I suspect that Anthony Adverse was Warner Brothers' big step towards prestige production. In a certain sense, they did show that they could. The sets are opulent. The costumes are rich and elegant. Of particular note is when Angela unexpectedly sees Anthony at a ball in Napoleon's honor. On the production side, no expense was spared. While I doubt that Anthony Adverse actually went to Africa to film the slave trading scenes, it looked convincing enough.
However, where Anthony Adverse fails and fails big time is in its structure. So much of Anthony Adverse could have been shortened. I suspect that in hands other than those of screenwriter Sheridan Gibney, we could have seen a shorter film. The sprawling nature of Anthony Adverse ends up making it feel unimportant. Still, he cannot be blamed for everything.
Some of that blame lands on director Mervyn LeRoy. There is a lot of embarrassing acting going on in Anthony Adverse. Anita Louise and Louis Hayward start things out badly. Their love scenes are almost cartoonish in their manner. They are so overwrought attempting to show how passionate they are towards each other that it goes into almost crazed theatrics. Claude Rains is my favorite actor of all time. Here though, I winced a bit in his early scenes. There is a scene where he and Gale Sondergaard were literally cackling to where I think both of them were so over-the-top and knew it. I almost thought that it was a hammy outtake that had been left in accidentally.
Fredric March too could also be overdoing things. While Rains eventually settled down, March went the opposite route. He started out fine. Once he got to Africa and attempted to show how bitter and disillusioned Anthony had grown, he started looking laughable. I do not think that he ever fully recovered.
Olivia de Havilland was the standout in Anthony Adverse. Yes, she could be a bit overly dramatic too. However, she was also able to make some of her scenes moving. When she sees her husband has returned, the shock that de Havilland shows looks genuine rather than silly. I will say that the idea of Olivia de Havilland convincing anyone that she was this Italian peasant girl is a bit of a stretch. It is a bit more unbelievable to see her as some kind of opera diva. Still, in her defense de Havilland did not embarrass herself in the film.
If Anthony Adverse is remembered at all today it is due to Gale Sondergaard and her Best Supporting Actress Oscar win. This was the first year that the Academy presented Oscars to actors for both supporting and lead performances. Did Sondergaard deserve the win for her turn as the villainous and unfaithful Faith? That conversation is for another time. I will say that Gale Sondergaard did seem to delight in making Faith this wicked woman. In her face, her manner, the contempt that she shows, Sondergaard did go all-out. It kind of kept to the spirit of much of Anthony Adverse's acting; it was either big or going for big.

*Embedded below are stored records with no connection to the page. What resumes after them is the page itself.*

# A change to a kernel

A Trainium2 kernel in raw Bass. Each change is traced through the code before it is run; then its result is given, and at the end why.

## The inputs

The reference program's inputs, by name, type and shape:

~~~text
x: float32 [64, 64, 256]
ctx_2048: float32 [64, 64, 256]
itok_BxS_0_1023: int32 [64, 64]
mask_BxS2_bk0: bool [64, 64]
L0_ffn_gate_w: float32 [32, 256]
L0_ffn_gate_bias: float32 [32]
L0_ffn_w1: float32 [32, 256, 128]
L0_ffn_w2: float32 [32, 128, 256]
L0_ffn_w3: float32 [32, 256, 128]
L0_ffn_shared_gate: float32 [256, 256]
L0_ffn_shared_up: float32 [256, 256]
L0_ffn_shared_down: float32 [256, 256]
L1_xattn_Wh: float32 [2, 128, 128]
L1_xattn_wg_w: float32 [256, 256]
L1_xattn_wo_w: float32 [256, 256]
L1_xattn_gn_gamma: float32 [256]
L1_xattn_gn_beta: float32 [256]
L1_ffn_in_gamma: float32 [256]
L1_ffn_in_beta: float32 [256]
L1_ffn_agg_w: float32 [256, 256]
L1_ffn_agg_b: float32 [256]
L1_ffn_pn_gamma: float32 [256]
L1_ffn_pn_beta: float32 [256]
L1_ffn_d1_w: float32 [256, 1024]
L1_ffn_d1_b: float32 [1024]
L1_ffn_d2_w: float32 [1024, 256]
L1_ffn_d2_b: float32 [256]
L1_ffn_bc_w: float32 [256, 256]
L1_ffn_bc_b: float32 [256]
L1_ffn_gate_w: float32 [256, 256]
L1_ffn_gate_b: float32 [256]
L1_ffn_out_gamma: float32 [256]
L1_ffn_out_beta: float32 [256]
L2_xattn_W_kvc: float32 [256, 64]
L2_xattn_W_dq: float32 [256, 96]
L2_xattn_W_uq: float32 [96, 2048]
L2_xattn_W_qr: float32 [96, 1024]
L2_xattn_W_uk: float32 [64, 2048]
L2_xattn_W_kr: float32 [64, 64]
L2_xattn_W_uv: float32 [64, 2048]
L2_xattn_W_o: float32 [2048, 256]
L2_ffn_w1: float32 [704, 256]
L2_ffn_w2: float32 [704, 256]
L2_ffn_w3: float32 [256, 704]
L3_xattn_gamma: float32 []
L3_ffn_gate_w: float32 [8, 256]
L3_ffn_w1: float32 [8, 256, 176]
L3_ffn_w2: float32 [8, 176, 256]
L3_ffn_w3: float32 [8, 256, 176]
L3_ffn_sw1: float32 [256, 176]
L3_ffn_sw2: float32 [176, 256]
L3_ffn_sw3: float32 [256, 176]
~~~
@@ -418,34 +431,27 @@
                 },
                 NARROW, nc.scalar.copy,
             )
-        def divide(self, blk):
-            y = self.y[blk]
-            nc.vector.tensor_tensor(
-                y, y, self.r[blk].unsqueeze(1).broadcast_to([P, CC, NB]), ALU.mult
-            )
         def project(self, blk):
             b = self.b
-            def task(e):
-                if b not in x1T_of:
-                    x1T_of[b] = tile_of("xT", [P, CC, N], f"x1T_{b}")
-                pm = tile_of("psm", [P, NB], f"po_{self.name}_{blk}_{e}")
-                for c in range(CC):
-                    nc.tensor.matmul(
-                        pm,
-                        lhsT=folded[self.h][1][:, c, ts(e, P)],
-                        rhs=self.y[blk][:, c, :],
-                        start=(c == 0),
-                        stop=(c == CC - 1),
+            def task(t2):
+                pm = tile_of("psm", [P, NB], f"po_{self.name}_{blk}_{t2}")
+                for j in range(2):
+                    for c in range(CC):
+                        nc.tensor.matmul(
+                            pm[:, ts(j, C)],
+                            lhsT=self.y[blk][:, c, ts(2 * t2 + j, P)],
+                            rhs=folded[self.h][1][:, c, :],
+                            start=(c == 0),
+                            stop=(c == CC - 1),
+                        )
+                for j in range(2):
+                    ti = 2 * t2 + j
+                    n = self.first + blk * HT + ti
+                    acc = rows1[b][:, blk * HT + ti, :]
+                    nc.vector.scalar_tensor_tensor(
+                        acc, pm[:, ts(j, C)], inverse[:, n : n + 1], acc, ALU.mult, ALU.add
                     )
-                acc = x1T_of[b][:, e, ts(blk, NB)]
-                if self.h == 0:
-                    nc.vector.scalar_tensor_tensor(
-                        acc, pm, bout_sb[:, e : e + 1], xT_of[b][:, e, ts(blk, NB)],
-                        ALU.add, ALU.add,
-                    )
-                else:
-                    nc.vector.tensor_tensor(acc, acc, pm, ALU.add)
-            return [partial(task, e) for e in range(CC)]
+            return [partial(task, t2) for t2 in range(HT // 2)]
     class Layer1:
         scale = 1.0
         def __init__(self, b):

Sondergaard was one of four Oscar wins that Anthony Adverse received out of seven nominations including Best Picture. I will not argue against Erich Wolfgang Korngold's score (awarded to the Warner Brothers' Studio Music Department). I also will not argue against its Cinematography win. It is a nice-looking film if that. I would take up some issue with the Film Editing win.
Anthony Adverse is pretty much forgotten now. Even Gale Sondergaard's Best Supporting Actress Oscar win is more a historical footnote than something people still talk about. She is more remembered for two things outside Anthony Adverse. It is for either being blacklisted during the McCarthy Era or for turning down the role of the Wicked Witch of the West in The Wizard of Oz. Anthony Adverse is far too long and overly acted to enjoy. It is more for Best Supporting Actress winner completists than for anything else. It is ultimately a true adversity to sit through.